Ao longo de décadas de disputa pela alma da Ucrânia, dividida entre o Ocidente e a vizinha Rússia, Yulia Tymoshenko tornou-se sinónimo da viragem do seu país para a NATO e a Europa. Esta antiga prisioneira política encabeçou a Revolução Laranja, em 2004, após o seu então aliado Viktor Yushchenko ser envenenado, conseguindo dar um golpe na governação de Viktor Yanukovych e nos planos de Vladimir Putin para aumentar a influência nesta antiga república soviética. Em tempos apelidada de ‘princesa Leia ucraniana’, pelo seu icónico penteado, Tymoshenko tornar-se-ia primeira-ministra, tendo dois mandatos marcados por profunda instabilidade política. À frente do partido União Pan-Ucraniana ‘Pátria’, Tymoskenko seria um dos principais adversários eleitorais de Volodomyr Zelensky. Contudo, hoje, com uma invasão em curso, «na prática, já não existe política na Ucrânia», diz, garantindo total apoio ao seu antigo rival, «perante esta ameaça existencial de perdermos a nossa independência». E assegura que não há fim para a guerra que não uma vitória da Ucrânia no campo de batalha, recusando ceder qualquer território. Vê o conflito como um confronto entre o Ocidente e uma «coligação-sombra» liderada por Putin, e visa que «os vencedores desta guerra serão os criadores de uma nova ordem mundial».

 

Tem a distinção de ter sido uma das maiores pedras no sapato de Vladimir Putin durante anos. Enquanto esteve no Governo, alguma vez temeu que algo assim pudesse acontecer? Alguma vez pensou que Putin pudesse de facto invadir a Ucrânia?

Claro que estava consciente do carácter agressivo de Putin e das suas enormes ambições. Bem como do seu sentido de missão quanto à renovação do império russo. Mas nunca, nunca, pensei que Putin faria uma tal agressão, numa guerra a tão grande escala contra a Ucrânia, mesmo na altura em que ele interveio e cometeu um ato de agressão contra a Geórgia, em 2008. Mas o mesmo pensaram muitos líderes europeus e mundiais, que não esperavam isto de Putin, de todo. Mas temos de aprender com isso. E agora noto que alguns líderes ainda não acreditam que esta guerra, que está relativamente longe dos seus próprios países, possa um dia chegar às suas fronteiras. As lições que estamos dolorosamente a aprender deveriam ser tidas em conta. E a conclusão é que, a não ser que esta guerra seja travada na Ucrânia, chegará à fronteira de países muito distantes. Ainda recentemente escrevi um artigo sobre isso, sobre o que esperávamos em 2008 ou em 2014, quando a Rússia anexou a Crimeia e o Donbass. Essa teria sido a altura certa para o mundo começar a reformar sistemas de segurança coletiva e organizações internacionais, que não teriam permitido que nenhum líder autoritário cometesse uma agressão como fez Putin. Desperdiçámos tempo, o Ocidente desperdiçou tempo. Como tal, é uma responsabilidade dos atuais líderes não repetirem outra vez o mesmo erro.

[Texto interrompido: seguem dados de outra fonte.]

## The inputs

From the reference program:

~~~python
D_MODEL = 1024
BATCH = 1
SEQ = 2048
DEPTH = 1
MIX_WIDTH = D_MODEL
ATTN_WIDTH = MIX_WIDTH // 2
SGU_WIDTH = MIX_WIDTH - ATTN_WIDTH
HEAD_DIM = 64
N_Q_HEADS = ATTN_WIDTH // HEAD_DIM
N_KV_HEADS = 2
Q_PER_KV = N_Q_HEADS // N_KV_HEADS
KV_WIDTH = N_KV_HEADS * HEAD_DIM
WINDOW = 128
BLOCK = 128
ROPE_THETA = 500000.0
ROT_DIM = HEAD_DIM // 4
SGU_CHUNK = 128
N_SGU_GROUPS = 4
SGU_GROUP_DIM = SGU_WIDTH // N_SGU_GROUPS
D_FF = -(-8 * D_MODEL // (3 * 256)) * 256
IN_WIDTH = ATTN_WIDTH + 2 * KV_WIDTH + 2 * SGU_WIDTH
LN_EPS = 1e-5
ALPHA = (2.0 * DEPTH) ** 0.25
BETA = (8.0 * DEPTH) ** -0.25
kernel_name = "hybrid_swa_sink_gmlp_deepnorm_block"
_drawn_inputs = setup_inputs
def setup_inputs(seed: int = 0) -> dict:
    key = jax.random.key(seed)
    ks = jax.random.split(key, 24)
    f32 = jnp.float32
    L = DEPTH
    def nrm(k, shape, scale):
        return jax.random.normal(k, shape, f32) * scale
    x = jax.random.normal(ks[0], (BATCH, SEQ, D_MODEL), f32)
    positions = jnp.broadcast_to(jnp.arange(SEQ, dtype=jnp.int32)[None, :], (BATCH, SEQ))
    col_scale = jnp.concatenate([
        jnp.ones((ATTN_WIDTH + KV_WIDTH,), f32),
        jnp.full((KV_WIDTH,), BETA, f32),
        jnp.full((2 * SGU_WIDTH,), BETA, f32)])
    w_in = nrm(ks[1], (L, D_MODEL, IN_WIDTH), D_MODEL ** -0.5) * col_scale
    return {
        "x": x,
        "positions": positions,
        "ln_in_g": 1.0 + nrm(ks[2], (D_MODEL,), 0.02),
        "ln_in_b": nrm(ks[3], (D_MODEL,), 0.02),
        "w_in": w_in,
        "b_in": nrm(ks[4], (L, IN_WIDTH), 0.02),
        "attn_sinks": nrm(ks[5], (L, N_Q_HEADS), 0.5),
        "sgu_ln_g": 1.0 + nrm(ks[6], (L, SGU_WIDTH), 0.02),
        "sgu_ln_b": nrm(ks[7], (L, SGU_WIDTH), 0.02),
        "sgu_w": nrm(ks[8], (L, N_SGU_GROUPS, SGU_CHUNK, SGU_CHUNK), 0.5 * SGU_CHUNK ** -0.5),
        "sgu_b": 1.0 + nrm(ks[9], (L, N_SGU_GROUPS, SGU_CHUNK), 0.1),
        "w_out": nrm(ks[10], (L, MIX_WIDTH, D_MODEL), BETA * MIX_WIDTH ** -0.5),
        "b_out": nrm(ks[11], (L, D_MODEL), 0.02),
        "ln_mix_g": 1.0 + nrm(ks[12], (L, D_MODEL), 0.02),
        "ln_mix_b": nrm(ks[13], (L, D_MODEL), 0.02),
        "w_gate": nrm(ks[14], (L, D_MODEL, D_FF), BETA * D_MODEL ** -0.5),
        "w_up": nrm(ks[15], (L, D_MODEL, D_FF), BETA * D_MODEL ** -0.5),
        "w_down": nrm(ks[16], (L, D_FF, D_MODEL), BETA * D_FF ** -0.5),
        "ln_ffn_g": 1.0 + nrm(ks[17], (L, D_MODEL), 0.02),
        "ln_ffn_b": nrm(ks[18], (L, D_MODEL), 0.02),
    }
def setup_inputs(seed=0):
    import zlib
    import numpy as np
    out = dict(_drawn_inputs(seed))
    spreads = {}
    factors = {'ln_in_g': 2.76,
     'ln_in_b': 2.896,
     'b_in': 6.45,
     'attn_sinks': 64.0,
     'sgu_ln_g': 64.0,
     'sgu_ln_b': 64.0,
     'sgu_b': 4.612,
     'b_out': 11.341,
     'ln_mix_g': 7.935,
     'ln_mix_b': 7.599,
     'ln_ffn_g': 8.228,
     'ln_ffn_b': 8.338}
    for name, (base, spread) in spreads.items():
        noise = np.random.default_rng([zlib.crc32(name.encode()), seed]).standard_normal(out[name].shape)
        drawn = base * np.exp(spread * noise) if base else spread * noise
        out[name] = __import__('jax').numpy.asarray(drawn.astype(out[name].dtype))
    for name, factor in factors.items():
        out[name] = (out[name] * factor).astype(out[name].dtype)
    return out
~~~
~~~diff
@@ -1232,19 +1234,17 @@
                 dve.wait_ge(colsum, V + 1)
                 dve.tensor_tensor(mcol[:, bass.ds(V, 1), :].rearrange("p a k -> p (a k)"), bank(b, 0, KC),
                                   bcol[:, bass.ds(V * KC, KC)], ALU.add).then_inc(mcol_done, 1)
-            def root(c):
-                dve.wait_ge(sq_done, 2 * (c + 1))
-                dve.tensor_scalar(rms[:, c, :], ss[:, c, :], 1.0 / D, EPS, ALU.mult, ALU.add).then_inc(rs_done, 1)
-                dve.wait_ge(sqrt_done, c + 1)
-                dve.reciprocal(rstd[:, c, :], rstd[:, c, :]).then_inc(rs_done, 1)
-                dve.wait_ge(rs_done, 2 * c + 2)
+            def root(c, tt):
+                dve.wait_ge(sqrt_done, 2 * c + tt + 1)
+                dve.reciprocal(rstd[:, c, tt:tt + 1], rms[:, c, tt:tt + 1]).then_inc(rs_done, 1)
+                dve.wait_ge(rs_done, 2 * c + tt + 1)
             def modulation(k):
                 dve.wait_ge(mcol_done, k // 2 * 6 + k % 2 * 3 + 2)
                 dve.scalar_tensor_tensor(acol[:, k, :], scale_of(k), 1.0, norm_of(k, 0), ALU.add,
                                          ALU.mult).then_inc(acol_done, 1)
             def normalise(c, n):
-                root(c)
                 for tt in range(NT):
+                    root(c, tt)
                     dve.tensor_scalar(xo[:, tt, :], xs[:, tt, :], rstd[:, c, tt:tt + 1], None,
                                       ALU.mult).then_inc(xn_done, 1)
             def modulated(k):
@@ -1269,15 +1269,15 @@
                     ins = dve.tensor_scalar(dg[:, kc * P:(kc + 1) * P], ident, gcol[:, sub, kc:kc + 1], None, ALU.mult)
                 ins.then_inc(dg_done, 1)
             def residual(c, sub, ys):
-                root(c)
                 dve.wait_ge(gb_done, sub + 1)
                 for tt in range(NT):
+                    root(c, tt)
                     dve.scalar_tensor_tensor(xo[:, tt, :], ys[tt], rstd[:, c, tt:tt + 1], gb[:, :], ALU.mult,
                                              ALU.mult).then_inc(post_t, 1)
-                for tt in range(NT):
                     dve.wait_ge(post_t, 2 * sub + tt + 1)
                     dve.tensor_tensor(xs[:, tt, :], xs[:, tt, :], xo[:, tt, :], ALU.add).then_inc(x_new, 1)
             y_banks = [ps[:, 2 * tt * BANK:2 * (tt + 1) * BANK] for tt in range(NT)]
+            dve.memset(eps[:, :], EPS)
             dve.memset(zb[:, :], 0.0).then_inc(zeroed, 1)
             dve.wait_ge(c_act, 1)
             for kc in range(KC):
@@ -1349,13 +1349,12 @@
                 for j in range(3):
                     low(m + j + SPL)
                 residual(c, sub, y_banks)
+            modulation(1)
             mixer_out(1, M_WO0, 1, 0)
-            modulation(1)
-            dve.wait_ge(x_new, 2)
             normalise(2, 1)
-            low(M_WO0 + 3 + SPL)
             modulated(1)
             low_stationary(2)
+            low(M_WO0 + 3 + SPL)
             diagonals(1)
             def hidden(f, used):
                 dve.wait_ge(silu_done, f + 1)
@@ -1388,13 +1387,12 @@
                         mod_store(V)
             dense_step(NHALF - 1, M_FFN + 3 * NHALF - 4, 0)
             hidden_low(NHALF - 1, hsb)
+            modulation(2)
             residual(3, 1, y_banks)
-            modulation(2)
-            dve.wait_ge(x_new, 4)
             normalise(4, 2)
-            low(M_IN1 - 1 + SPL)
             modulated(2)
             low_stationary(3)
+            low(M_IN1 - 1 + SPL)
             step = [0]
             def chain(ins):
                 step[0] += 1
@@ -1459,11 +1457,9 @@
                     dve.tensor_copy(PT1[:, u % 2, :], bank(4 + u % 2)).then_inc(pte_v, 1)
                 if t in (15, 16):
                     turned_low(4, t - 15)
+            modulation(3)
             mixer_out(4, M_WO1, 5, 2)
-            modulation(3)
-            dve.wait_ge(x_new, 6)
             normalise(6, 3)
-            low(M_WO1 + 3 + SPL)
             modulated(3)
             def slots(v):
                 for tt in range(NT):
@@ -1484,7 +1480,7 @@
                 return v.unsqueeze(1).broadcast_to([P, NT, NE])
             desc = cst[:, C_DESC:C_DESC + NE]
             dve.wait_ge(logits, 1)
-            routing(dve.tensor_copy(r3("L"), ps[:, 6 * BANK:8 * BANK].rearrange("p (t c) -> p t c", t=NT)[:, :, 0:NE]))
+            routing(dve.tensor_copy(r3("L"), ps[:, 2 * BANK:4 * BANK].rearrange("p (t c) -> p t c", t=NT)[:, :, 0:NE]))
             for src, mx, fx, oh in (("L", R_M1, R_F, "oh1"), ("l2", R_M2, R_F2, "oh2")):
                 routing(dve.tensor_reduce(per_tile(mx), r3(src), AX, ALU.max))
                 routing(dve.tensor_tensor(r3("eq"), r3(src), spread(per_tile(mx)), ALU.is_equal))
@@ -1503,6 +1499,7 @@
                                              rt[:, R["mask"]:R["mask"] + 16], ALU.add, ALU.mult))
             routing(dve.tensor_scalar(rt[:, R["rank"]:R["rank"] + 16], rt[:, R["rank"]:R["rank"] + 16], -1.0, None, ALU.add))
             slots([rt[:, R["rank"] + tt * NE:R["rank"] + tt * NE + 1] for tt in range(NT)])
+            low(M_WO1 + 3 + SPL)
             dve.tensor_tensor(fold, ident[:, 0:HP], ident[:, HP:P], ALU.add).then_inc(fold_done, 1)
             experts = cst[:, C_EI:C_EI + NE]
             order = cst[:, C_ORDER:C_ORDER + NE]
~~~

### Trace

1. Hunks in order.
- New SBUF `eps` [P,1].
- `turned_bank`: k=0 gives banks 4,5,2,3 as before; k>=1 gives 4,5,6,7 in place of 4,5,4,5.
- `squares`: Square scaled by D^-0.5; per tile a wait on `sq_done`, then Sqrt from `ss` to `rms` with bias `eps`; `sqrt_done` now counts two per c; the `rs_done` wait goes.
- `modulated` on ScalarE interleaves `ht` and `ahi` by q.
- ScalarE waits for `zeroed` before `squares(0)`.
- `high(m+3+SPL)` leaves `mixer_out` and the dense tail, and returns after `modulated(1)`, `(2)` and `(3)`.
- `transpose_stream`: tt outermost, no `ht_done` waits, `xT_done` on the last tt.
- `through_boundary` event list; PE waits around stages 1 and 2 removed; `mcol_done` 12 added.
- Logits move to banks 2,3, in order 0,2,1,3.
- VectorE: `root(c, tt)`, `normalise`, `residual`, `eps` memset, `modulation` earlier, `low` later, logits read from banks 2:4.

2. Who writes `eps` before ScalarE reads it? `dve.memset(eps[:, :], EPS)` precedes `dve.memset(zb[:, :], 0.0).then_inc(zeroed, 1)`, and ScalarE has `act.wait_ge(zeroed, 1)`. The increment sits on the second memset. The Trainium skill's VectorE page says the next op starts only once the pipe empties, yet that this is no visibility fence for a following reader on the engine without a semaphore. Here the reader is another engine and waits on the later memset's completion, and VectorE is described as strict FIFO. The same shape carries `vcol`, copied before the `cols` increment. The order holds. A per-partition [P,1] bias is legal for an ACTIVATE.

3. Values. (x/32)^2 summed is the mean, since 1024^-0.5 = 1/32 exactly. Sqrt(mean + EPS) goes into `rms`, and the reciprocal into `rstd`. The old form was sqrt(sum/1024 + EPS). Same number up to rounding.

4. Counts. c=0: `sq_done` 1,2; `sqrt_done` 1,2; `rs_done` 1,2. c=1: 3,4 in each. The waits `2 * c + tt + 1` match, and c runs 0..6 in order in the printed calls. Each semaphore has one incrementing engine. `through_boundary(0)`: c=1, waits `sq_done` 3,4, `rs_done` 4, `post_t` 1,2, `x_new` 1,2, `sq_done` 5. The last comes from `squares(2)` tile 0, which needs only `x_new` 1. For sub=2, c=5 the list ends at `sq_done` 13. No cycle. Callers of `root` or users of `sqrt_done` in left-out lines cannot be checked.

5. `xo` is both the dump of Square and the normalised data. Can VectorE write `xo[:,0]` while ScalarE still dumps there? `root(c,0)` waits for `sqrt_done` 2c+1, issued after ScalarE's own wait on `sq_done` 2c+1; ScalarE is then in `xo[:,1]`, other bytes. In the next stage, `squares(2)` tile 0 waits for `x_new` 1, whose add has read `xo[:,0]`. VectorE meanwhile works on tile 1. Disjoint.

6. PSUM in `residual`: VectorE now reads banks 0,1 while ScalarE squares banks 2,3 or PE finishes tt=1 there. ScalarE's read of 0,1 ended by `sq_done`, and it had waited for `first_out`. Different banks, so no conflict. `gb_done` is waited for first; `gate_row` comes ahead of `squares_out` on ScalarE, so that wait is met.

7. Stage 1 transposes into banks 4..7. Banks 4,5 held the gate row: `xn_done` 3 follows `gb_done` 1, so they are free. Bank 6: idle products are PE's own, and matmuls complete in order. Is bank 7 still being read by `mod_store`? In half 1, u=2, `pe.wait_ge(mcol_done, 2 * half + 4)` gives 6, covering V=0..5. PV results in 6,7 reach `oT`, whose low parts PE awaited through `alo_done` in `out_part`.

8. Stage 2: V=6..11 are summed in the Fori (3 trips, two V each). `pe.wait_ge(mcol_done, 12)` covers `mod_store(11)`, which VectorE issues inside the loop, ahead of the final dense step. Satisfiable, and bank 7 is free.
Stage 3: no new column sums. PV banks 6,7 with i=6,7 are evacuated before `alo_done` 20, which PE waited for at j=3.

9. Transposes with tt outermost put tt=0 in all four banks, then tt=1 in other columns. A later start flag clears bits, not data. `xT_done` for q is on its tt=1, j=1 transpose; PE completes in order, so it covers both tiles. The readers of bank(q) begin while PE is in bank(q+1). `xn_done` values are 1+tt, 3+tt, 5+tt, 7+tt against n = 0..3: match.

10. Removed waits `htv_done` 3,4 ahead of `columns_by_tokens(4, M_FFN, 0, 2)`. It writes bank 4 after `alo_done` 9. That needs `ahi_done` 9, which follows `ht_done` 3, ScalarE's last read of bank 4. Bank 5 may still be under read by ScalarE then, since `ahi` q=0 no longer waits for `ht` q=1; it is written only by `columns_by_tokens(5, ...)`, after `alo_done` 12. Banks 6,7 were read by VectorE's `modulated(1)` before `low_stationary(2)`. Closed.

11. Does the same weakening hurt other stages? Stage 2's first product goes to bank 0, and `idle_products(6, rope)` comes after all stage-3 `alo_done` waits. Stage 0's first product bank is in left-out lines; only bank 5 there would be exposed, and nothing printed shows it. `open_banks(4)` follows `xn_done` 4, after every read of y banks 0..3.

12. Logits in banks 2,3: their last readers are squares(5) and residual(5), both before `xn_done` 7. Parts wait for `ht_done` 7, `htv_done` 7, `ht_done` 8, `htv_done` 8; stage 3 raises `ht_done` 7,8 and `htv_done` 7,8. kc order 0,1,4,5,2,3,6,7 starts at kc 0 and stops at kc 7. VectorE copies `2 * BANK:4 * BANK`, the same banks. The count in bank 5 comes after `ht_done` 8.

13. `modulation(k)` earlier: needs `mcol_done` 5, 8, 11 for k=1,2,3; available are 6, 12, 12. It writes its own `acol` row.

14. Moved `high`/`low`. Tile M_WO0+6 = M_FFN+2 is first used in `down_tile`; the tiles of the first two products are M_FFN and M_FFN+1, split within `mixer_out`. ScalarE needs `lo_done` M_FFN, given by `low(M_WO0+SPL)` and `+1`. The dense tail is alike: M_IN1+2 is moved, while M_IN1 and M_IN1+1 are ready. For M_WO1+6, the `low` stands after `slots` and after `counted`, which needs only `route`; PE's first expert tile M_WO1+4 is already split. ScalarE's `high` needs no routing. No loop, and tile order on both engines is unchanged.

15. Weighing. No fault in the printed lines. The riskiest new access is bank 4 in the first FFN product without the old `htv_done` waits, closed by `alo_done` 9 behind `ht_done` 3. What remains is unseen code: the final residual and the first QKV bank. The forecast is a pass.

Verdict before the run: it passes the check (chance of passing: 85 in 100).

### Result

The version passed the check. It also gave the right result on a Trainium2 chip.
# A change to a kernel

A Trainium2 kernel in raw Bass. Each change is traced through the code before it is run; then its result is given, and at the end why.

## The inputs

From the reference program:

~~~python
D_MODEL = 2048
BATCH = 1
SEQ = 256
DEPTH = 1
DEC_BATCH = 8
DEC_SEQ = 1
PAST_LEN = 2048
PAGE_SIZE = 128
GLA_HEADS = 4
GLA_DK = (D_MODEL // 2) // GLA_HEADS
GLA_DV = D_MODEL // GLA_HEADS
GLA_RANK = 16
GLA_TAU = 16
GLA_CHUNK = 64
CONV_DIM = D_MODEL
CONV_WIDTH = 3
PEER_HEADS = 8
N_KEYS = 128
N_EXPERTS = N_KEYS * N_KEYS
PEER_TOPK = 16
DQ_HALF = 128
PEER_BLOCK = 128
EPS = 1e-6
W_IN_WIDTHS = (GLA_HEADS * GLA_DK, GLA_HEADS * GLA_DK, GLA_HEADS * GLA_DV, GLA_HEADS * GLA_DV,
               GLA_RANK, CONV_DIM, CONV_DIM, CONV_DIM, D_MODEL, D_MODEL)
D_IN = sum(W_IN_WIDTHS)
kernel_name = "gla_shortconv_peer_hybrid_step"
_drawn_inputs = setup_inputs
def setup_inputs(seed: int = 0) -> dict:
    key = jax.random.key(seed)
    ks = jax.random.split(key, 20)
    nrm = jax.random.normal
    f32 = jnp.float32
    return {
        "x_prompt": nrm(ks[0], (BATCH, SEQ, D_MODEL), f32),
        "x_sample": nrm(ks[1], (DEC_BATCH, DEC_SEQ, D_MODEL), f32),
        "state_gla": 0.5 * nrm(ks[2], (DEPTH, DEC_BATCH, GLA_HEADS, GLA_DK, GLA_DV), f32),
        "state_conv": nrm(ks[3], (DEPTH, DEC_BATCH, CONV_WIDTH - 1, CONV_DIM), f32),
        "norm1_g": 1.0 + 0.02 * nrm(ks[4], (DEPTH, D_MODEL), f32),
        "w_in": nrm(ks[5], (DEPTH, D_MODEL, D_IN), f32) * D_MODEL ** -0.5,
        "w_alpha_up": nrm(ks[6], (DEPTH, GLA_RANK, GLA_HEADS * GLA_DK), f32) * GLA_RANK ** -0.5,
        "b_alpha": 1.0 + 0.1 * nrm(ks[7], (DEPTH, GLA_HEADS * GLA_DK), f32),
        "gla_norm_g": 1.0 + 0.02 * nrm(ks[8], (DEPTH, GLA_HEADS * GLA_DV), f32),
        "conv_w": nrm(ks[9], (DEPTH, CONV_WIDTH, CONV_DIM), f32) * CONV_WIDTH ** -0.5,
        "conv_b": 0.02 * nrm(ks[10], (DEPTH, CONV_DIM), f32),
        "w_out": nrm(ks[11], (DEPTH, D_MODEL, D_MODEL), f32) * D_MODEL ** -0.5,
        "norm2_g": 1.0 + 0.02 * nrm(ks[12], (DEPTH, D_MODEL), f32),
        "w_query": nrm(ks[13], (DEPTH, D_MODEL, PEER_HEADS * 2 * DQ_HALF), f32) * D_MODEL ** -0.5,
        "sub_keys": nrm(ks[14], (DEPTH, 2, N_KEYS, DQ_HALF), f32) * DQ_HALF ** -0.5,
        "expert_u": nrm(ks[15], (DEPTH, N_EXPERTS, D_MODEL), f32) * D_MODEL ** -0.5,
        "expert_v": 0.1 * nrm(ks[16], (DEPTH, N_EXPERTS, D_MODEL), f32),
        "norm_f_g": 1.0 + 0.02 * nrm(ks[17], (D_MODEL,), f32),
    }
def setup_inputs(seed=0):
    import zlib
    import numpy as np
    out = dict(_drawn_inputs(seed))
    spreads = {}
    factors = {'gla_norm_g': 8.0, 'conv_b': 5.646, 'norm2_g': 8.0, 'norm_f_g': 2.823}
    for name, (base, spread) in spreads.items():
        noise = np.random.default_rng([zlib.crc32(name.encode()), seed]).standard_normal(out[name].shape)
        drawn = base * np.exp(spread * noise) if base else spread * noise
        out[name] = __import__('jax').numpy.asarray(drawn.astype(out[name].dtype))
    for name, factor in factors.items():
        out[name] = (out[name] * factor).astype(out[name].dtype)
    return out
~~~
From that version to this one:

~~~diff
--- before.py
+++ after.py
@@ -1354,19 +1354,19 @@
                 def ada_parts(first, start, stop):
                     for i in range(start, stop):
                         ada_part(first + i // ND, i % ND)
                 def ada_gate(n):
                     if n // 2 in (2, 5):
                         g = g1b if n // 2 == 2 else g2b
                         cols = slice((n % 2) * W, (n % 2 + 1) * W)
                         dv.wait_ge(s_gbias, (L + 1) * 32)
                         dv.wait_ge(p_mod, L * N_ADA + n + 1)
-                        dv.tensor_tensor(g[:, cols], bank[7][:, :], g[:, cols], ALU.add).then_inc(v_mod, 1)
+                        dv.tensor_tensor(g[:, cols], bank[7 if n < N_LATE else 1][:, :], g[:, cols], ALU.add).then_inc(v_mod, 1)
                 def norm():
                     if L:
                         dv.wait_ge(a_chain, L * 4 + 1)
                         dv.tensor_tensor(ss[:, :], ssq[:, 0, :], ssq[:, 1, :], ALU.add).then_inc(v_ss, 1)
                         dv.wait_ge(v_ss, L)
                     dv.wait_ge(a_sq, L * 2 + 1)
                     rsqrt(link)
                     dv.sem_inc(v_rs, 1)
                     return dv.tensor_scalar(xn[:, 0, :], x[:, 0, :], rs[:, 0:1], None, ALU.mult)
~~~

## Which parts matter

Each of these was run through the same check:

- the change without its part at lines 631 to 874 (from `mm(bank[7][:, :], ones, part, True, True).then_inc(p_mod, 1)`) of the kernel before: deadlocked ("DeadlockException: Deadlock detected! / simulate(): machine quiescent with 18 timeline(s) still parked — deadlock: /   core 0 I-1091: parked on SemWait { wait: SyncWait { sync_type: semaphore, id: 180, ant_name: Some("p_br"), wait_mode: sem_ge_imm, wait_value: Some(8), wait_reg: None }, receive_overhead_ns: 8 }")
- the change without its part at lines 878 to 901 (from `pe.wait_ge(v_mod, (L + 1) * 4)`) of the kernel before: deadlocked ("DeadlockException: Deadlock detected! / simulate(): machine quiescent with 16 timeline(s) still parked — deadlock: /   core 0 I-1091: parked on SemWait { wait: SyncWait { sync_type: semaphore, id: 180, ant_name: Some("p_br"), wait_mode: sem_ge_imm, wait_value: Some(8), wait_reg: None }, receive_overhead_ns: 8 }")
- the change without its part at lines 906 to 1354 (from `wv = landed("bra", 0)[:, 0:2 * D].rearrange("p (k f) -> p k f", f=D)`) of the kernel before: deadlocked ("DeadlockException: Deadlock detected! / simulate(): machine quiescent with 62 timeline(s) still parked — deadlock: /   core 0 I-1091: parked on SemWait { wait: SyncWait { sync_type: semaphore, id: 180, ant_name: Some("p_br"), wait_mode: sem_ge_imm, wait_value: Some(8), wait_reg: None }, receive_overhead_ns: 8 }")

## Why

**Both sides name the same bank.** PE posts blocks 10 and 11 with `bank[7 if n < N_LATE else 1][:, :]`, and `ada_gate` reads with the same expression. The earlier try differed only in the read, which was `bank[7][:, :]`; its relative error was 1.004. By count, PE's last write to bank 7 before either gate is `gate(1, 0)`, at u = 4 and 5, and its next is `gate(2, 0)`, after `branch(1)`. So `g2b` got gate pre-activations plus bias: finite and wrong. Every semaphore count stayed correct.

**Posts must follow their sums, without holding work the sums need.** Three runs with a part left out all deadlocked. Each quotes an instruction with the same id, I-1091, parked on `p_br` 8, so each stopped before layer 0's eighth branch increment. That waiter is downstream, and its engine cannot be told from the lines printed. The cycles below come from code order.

De momento, a maioria dos líderes ocidentais soam unidos em torno de uma mensagem mais ou menos semelhante no que toca à Ucrânia. Mas há muitas conversações nos bastidores que indicam que líderes ocidentais estão a ficar cansados da guerra, querem que termine o mais rápido possível, seja com que resultado for. Estou a pensar na Alemanha e na França, em particular. O que pensa da posição destes países?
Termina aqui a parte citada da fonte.